Got a Business Idea? Billionaire Stephen A. Schwarzman Has 3 Questions to Ask Yourself Before Launching It.
If you're going to start a business, it must pass three basic tests, says the CEO of global private equity firm The Blackstone Group.
The following excerpt is from Stephen A. Schwarzman's book What It Takes: Lessons In the Pursuit of Excellence. Copyright © 2019 by Stephen A. Schwarzman. Reprinted by permission of Avid Reader Press, an Imprint of Simon & Schuster, Inc.
I once attended a meeting of student entrepreneurs at a top American university. A professor of entrepreneurship showed a slide illustrating all the steps a startup must take, from hiring people and raising money to developing a product and going to market. His slide showed the business on a predictable, upwardly curving trajectory hitting various milestones. If only, I thought to myself. My experience of entrepreneurship was anything but a smooth, upward curve. It was so grueling that I have never understood the idea of people wanting to be “serial entrepreneurs.” Doing it once is hard enough.
By the time the professor stopped talking and passed the microphone to me, I had decided these students needed a reality check. If you are going to start a business, I told them, I believe it has to pass three basic tests.
Three Tests for Your Business Idea
First, your idea has to be big enough to justify devoting your life to it. Make sure it has the potential to be huge.
Second, it should be unique. When people see what you are offering, they should say to themselves, “My gosh, I need this. I’ve been waiting for this. This really appeals to me.” Without that “aha!” you are wasting your time.
Third, your timing must be right. The world actually doesn’t like pioneers, so if you are too early, your risk of failure is high. The market you are targeting should be lifting off with enough momentum to help make you successful.

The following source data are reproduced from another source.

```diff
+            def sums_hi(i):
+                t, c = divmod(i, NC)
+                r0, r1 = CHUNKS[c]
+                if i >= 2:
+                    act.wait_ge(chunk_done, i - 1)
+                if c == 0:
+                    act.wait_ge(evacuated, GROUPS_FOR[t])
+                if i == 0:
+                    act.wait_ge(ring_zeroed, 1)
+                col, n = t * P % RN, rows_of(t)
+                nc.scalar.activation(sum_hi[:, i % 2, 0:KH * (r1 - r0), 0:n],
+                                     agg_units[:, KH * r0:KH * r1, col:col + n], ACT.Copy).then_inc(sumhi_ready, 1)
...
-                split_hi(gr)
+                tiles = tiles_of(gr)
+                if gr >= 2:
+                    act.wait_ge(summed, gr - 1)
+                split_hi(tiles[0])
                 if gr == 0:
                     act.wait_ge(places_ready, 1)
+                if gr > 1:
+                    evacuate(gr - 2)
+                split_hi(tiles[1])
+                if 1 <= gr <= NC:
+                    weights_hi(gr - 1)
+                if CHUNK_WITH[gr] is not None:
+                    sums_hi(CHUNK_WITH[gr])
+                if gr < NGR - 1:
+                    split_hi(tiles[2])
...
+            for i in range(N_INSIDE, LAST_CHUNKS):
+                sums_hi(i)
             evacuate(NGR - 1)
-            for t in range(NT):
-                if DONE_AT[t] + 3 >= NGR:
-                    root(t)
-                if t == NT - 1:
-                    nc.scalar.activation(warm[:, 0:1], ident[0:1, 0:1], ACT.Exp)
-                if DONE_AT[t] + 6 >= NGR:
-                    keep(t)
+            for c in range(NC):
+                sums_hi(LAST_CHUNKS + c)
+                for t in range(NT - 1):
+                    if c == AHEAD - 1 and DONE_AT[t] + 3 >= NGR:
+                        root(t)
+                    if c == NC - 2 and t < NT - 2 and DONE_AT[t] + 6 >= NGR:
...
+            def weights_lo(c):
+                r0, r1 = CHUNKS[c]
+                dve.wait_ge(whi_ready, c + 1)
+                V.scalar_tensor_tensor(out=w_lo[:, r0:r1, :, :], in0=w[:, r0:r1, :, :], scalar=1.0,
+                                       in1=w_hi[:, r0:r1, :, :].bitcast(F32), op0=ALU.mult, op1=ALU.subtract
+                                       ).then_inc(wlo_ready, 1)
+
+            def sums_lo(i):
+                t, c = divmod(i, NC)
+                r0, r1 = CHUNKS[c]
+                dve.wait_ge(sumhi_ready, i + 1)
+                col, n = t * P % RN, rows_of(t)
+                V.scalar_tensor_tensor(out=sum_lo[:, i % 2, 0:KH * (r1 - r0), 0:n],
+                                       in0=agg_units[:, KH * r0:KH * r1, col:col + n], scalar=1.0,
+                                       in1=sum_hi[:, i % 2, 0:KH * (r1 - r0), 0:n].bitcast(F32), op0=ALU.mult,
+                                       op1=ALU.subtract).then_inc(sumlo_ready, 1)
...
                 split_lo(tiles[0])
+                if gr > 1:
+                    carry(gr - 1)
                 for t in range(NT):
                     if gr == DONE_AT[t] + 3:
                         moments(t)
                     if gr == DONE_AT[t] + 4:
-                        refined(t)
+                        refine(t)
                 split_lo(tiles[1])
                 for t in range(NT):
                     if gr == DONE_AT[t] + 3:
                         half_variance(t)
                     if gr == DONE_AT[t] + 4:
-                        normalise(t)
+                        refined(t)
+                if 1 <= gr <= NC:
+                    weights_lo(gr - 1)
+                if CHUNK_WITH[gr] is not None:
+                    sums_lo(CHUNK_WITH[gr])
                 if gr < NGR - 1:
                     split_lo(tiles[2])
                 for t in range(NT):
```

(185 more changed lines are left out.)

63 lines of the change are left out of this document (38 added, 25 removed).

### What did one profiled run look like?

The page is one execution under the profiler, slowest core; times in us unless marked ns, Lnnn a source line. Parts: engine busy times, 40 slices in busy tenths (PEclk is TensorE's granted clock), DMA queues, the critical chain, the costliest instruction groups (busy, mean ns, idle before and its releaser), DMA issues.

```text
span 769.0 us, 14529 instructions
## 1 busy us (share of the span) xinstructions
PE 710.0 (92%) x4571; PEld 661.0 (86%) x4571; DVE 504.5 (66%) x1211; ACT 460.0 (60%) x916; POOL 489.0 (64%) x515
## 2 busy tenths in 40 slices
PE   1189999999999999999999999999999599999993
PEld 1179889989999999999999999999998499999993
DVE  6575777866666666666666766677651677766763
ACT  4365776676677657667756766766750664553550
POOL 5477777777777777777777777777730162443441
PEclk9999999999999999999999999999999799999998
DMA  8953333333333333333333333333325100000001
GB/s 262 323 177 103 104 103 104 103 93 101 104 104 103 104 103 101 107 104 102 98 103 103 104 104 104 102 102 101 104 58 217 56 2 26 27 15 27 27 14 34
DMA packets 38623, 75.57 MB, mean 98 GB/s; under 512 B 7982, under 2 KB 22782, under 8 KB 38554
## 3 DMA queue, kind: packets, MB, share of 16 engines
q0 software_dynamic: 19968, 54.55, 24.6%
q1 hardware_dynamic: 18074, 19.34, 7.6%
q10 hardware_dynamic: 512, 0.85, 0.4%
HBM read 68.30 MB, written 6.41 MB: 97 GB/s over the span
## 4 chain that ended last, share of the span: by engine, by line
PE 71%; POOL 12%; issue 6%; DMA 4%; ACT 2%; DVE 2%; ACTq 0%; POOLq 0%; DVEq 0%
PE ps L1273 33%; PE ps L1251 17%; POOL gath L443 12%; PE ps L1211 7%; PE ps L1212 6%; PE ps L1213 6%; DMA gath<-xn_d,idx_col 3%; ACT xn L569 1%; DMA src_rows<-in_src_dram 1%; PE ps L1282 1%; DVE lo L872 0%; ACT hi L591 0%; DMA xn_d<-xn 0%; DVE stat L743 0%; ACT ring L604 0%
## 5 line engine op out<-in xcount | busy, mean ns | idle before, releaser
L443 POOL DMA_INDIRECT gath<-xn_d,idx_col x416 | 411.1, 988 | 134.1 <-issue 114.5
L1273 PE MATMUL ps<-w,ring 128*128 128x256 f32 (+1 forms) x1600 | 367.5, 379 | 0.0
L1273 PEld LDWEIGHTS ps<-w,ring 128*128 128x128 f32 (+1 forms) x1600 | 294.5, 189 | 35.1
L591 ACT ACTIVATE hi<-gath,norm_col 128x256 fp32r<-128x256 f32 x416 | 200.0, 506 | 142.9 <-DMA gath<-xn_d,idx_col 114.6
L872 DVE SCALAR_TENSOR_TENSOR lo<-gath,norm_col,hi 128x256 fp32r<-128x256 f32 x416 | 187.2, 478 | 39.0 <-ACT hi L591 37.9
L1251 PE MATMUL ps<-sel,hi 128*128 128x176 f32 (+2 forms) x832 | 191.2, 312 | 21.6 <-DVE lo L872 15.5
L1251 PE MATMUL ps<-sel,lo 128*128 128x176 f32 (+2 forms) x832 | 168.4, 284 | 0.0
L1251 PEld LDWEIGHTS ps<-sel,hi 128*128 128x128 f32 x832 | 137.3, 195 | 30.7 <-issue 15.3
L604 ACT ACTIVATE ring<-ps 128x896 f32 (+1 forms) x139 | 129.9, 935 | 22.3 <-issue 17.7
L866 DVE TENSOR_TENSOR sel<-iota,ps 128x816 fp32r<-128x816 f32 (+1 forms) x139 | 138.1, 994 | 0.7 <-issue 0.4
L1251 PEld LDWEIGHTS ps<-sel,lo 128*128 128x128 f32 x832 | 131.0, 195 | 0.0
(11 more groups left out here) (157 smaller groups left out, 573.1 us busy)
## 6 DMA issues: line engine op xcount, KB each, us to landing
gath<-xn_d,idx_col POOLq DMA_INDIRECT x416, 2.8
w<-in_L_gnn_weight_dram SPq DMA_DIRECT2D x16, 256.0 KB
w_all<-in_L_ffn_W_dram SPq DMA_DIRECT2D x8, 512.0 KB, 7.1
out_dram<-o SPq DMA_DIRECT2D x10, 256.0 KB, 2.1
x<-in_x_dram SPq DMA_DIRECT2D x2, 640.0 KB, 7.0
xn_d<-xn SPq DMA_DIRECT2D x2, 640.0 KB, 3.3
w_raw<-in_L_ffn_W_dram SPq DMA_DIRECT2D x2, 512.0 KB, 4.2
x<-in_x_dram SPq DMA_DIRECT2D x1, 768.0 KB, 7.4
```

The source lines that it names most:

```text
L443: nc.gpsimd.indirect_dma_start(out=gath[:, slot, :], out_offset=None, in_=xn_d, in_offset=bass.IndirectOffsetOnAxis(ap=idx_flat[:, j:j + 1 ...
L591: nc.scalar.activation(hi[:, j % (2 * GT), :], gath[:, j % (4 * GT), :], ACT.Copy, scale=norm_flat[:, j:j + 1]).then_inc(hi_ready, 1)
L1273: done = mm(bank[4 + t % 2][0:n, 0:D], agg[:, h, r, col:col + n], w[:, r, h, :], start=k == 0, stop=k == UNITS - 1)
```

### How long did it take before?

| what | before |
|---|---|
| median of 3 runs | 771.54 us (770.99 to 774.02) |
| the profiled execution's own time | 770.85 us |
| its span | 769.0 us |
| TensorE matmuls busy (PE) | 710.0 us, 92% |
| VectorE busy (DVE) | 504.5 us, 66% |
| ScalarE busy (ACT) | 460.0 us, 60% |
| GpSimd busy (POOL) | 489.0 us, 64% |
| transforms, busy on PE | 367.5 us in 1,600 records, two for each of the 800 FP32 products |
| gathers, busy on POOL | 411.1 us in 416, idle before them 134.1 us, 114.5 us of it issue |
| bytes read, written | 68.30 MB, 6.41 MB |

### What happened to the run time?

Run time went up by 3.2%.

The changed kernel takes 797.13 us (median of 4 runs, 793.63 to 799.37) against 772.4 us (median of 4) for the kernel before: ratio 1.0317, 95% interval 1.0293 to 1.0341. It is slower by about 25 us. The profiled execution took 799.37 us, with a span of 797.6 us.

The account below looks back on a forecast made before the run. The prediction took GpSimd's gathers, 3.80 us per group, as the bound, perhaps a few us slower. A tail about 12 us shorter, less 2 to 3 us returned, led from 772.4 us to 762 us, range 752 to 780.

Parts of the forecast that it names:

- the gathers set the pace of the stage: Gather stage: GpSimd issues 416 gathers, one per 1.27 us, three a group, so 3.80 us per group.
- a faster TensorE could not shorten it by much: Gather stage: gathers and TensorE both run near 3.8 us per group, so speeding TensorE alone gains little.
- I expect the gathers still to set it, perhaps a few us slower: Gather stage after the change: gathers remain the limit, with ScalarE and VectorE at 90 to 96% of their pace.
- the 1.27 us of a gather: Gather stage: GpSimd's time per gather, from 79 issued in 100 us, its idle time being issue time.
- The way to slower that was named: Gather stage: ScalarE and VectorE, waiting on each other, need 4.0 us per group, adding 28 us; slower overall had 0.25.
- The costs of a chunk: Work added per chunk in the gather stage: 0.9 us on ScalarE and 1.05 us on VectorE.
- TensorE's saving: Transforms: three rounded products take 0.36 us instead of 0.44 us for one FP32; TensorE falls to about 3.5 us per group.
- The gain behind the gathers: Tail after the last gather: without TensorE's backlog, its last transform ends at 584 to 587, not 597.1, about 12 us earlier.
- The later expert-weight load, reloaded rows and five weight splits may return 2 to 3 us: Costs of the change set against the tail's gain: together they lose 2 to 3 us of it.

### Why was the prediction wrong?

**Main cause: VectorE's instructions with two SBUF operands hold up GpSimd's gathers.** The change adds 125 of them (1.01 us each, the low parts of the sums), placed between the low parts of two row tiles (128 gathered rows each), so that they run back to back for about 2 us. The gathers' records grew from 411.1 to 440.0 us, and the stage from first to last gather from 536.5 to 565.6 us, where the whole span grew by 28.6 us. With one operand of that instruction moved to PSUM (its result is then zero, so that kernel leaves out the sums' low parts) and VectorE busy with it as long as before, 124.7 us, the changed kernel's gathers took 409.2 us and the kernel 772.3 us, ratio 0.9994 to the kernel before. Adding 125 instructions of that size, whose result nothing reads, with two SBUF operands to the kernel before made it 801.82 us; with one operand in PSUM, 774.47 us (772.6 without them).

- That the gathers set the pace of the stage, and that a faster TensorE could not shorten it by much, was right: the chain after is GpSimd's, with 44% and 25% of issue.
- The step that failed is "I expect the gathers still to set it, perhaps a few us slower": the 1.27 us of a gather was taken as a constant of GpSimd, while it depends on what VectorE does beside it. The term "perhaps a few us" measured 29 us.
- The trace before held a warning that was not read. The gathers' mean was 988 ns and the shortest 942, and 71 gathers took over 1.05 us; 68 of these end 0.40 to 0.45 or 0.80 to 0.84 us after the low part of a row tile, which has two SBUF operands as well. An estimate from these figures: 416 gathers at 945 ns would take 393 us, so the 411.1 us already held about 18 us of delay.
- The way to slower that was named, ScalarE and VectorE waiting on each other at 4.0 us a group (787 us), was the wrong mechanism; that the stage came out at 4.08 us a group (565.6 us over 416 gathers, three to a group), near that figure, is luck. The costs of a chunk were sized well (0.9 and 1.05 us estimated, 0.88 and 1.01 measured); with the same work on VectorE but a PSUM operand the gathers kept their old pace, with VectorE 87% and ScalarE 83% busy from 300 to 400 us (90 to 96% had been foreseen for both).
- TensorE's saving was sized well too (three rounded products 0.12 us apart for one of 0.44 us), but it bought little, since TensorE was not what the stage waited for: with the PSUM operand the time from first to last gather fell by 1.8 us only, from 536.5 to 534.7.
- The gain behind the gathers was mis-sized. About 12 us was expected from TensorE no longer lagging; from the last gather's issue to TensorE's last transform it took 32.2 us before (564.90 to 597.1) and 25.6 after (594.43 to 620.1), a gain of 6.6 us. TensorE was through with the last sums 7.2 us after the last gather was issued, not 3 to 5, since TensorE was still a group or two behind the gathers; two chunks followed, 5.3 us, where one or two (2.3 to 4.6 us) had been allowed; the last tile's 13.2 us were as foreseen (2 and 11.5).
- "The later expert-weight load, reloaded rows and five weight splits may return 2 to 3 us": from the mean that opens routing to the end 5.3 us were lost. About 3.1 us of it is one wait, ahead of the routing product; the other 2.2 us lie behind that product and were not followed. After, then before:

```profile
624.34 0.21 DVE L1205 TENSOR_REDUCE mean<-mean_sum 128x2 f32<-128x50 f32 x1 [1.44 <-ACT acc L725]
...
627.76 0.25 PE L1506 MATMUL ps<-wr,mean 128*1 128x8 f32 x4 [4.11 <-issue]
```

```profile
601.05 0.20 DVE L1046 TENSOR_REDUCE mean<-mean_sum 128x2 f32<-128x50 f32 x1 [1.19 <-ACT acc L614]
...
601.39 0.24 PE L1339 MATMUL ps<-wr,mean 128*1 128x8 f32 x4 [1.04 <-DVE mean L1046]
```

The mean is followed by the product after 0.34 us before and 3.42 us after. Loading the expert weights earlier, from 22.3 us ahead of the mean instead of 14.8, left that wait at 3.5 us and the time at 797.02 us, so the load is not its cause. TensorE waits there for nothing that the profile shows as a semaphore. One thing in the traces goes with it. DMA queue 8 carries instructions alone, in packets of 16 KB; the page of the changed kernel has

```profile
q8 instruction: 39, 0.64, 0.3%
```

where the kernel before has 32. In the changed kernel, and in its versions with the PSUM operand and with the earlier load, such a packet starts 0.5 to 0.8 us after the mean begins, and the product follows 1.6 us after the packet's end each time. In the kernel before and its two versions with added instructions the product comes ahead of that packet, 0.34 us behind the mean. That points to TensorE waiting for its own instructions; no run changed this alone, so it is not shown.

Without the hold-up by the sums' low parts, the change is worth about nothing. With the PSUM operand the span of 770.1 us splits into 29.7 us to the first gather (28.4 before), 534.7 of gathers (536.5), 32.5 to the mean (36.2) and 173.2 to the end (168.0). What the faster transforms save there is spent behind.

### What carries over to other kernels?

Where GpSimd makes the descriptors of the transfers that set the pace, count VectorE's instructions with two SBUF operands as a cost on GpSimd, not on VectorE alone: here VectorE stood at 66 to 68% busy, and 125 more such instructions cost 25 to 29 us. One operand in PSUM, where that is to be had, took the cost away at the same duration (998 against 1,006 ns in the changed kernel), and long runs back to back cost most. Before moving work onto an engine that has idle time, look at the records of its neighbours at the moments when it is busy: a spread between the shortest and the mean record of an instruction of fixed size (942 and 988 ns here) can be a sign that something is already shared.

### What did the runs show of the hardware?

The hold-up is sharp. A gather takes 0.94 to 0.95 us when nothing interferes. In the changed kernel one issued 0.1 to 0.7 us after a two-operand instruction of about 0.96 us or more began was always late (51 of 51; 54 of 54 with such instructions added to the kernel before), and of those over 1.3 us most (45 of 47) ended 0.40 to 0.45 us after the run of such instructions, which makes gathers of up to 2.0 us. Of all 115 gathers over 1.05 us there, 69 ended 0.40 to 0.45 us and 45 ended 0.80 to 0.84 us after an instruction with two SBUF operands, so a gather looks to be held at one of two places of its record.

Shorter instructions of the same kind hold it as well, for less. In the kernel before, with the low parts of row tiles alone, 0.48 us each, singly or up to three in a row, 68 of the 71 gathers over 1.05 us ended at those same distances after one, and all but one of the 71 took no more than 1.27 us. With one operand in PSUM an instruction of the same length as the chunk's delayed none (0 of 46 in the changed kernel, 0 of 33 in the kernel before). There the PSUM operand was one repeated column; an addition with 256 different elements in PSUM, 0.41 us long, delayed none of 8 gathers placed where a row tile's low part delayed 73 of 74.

If you pass these three tests, you will have a business with the potential to be big, that offers something unique, and is hitting the market at the right time. Then you have to be ready for the pain. No entrepreneur anticipates or wants pain, but pain is the reality of starting something new. It is unavoidable.
Build the Right Team
Real companies don’t just happen. Raising money and recruiting good people is very hard. Even when you are small, though, and your resources most constrained, finding the right people is the most important thing you can do. You typically won’t have access to the best, who are working elsewhere at much higher compensation levels. You have to make do with the people you get. That means, at a minimum, you must reduce your criteria to a simple question: Does this person have the same zealous commitment to the mission of this business as you do?
When Phil Knight was building Nike, he hired other distance runners to work with him because he knew that whatever they lacked in terms of business knowledge, they made up for in stamina. They would never give up. They would take the pain and make it to the end of the race despite the difficulties.
When you start a company, you are usually happy to find anyone of quality willing to go on the journey with you. But as you grow, you realize that some people are like wide receivers in football with hands of stone. You throw to them, and the ball just bounces off them. Others have hands like glue. As a decent person you think your role is to coax the 6s and 7s out of 10. If you keep them, you will end up with a dysfunctional company where you do all the work, staying up all night with the few people who can make it happen.
You have two options: Either run a middling company going nowhere or clear out the mediocrity you created so you can grow. If you are ambitious, you have to fill your company with 9s and 10s, and give them the difficult tasks to do.
Finally, to succeed as an entrepreneur, you have to be paranoid. You always have to believe your company, regardless of size, is a little company. The moment you start to become big and successful, challengers will appear and do their best to take your customers and defeat your business. You are never more vulnerable than at the moment you think you have succeeded.
Many founder-led companies stumble trying to make the transition from scrappy startup to a well-managed machine. Entrepreneurs often prefer to trust their instincts rather than the more orderly systems that professional managers use. Entrepreneurs often resist any limits placed on those instincts and the energy that brought their company into existence. But eventually it is those limits that create the foundation for the next phase of growth. The turbulence of starting a firm must at some point permit systems to be implemented that allow other people to help drive the organization forward.